Poucas vozes se diziam abertamente contrárias às propostas do governo. Mas os parlamentares da União Democrática Nacional (UDN) viam na agenda do presidente – que dependiam de mudanças constitucionais – o espectro da ameaça comunista.


Marcha da Família com Deus pela Liberdade: país dividido

Guerra Fria

“Porque não aceitamos as reformas de João Goulart, como ele não é dono das reformas, somos todos tachados de direitistas totalitários. Em geral todo comunista coloca o problema deste modo, para que pareçamos totalitários. Somos inimigos do regime instalado em Cuba, como nos países satélites da Rússia, e do nazismo. No entanto, de um momento para outro, vestem-nos uma camisola da direita”, afirmava o senador Padre Calazans, da UDN de São Paulo, ferrenho opositor de Jango.

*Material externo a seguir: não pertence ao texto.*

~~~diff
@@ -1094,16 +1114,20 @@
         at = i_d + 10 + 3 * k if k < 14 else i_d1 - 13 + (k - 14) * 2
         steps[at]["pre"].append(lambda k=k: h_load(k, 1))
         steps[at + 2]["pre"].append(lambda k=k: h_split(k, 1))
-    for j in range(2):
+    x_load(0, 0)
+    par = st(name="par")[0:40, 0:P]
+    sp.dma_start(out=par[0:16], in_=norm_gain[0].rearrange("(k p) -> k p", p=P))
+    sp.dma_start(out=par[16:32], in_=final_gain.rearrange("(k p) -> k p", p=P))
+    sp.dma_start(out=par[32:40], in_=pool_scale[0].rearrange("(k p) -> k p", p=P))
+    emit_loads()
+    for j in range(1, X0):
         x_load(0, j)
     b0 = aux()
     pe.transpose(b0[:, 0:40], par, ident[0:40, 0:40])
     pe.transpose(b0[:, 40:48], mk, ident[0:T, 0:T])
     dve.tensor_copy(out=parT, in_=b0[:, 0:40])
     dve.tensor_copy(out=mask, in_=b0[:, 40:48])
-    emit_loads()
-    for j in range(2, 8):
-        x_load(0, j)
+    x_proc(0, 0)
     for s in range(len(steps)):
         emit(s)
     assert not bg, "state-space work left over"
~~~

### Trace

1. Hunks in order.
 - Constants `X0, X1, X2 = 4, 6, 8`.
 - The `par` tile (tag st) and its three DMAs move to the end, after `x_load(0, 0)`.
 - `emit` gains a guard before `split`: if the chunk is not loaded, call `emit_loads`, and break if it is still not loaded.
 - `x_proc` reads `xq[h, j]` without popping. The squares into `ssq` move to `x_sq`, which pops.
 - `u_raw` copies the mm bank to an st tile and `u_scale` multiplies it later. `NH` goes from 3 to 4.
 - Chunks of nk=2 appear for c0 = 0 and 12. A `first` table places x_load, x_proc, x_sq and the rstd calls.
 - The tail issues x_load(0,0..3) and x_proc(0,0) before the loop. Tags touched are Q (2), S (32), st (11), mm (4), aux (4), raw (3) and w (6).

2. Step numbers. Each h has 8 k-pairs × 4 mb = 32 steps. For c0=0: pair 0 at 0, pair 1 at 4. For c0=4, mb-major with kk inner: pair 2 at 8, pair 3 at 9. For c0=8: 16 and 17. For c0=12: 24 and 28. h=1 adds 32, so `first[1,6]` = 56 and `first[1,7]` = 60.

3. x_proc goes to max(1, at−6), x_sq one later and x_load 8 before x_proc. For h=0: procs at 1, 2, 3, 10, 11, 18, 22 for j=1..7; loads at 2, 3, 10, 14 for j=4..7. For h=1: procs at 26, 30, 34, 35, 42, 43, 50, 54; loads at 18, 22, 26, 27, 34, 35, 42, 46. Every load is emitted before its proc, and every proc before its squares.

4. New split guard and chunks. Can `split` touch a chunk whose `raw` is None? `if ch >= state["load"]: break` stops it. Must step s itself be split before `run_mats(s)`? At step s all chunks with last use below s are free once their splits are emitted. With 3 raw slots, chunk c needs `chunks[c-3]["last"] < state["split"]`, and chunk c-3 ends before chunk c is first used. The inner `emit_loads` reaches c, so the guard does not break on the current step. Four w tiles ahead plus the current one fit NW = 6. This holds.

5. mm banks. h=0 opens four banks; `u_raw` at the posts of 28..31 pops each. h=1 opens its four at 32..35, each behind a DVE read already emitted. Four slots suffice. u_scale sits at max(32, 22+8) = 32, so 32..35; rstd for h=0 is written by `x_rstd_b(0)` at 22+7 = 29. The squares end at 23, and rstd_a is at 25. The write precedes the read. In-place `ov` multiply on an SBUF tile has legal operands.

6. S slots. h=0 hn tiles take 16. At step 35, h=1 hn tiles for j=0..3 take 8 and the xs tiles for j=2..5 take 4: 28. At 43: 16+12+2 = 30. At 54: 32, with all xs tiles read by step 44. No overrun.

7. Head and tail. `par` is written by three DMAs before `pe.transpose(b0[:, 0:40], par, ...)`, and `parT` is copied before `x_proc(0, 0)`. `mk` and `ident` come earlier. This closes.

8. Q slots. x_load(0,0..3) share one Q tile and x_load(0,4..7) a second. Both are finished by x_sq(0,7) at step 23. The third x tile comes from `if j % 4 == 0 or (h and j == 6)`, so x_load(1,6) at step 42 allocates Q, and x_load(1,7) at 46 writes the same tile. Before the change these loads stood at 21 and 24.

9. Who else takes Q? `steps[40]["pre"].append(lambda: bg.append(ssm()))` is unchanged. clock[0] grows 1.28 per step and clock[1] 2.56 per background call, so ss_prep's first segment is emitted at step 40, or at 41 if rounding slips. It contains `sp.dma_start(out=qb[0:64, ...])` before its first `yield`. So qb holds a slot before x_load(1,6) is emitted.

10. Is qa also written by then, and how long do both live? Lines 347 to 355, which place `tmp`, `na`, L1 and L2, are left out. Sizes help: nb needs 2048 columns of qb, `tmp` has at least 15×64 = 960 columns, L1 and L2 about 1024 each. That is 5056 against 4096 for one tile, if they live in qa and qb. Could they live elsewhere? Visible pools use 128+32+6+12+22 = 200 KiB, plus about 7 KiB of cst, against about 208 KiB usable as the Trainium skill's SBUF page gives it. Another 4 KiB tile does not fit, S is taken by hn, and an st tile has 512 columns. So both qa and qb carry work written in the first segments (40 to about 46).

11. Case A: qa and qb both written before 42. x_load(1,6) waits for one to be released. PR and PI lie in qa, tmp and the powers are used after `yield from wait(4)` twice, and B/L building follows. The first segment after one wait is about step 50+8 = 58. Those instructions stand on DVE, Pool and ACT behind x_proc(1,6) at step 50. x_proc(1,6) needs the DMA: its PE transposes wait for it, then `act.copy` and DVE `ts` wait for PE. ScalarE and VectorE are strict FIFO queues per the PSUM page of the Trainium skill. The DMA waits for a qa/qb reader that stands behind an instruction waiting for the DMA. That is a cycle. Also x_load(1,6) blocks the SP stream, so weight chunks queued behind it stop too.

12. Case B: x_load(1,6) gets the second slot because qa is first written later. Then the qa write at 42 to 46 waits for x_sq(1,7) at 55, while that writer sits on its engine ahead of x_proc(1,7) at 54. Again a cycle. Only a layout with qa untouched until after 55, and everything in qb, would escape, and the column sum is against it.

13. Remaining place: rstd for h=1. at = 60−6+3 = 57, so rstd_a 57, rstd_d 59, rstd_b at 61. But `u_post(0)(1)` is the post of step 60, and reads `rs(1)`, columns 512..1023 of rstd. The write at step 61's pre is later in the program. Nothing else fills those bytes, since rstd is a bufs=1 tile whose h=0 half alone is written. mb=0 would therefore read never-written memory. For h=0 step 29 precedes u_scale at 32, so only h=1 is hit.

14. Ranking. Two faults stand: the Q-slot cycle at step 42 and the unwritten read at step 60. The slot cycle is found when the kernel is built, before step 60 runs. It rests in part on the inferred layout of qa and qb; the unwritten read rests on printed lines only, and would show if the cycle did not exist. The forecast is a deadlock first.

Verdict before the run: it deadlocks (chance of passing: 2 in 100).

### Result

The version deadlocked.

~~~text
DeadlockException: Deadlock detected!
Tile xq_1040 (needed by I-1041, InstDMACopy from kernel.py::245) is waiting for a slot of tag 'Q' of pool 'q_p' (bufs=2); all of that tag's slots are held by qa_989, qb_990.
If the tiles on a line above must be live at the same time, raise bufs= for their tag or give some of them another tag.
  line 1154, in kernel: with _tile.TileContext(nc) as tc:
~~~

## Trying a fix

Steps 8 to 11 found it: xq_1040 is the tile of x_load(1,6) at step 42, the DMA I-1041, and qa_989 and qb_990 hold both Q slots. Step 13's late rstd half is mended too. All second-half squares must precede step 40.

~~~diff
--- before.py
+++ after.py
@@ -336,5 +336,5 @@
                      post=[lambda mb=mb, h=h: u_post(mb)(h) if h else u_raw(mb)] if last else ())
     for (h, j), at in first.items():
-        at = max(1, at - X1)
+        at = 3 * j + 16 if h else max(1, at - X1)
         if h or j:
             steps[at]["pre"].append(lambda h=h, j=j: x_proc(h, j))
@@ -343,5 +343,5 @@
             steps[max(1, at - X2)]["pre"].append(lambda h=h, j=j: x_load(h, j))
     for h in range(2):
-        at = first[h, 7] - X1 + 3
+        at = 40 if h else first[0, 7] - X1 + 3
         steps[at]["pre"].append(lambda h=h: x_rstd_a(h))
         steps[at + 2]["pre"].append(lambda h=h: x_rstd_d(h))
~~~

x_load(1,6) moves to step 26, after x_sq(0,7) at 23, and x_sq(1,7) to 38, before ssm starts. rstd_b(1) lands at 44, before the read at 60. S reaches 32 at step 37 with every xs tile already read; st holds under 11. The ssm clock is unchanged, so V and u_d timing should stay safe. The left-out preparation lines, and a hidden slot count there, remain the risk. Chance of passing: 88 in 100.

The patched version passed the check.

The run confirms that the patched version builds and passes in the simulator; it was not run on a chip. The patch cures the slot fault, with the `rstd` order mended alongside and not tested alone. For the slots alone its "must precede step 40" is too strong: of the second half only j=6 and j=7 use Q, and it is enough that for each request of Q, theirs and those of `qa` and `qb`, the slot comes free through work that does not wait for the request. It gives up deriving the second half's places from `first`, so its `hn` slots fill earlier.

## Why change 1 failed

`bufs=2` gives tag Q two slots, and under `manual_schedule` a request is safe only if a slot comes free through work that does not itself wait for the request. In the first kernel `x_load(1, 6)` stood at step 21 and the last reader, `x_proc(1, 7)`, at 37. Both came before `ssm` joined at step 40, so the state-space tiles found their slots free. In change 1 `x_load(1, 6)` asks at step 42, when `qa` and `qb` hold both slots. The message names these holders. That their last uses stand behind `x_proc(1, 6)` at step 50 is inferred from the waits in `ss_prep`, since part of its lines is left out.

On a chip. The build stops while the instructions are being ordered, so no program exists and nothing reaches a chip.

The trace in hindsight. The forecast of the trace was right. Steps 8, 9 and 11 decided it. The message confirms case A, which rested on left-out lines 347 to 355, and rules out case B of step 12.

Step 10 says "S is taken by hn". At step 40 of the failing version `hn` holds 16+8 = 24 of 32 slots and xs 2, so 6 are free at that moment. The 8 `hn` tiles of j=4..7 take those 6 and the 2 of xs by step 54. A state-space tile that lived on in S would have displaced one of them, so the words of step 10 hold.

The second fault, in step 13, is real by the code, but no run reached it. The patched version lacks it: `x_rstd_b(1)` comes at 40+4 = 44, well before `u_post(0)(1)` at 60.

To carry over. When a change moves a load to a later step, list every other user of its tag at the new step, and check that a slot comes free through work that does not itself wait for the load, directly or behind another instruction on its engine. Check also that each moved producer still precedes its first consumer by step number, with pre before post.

“Essencial é que em nome do [combate ao] comunismo não se faça opressão com a palavra. Essencial é que os que combatem o comunismo ou dele divirjam, como eu divirjo, assegurem aos comunistas o direito de debater, de discussão, do confronto de ideias”, ponderava o senador Josaphat Marinho, do PSD da Bahia.

No dia 18 de março, ao comentar a preocupação do senador udenista Daniel Krieger, do Rio Grande do Sul, com a pregação comunista, o senador Arthur Virgílio, do Amazonas, líder do PTB e principal voz em defesa do governo, advertia para o risco de uma ditadura à direita. “Nenhum suíço se preocupa que um comunista vá à tribuna e pregue sua doutrina. Nenhum inglês se preocupa. Esse deve ser o risco da democracia, que se afirma e se impõe pelo seu conteúdo humano, social e político, mas nunca pela violência, pelo terror ideológico e fanático. Uma democracia que não admite o choque de ideias deixa de ser uma democracia e passa a ser o que a própria democracia combate. [Isto] poderia levar à ditadura em nome da democracia e da liberdade.”

Dois dias depois, o tom do senador Eurico Rezende, da UDN do Espírito Santo, era mais duro. “Que cada um cumpra com seu dever dentro da Constituição e da lei, e o país estará livre do comunismo que está aí oficializado”.

Corrupção

Além do embate ideológico – o confronto entre direita e esquerda repetia, no Brasil, os tons sombrios da Guerra Fria, que quase levara o mundo a um conflito nuclear em fins de 1962 –, o perfil das lideranças políticas dificultava o diálogo. Carismáticos e com discursos duros e empolgantes, os líderes políticos eram na mesma medida amados e odiados. As acusações eram pesadas: subversão, corrupção, golpismo. Arthur Virgílio defendia ardorosamente o governo. Mas as críticas eram incessantes.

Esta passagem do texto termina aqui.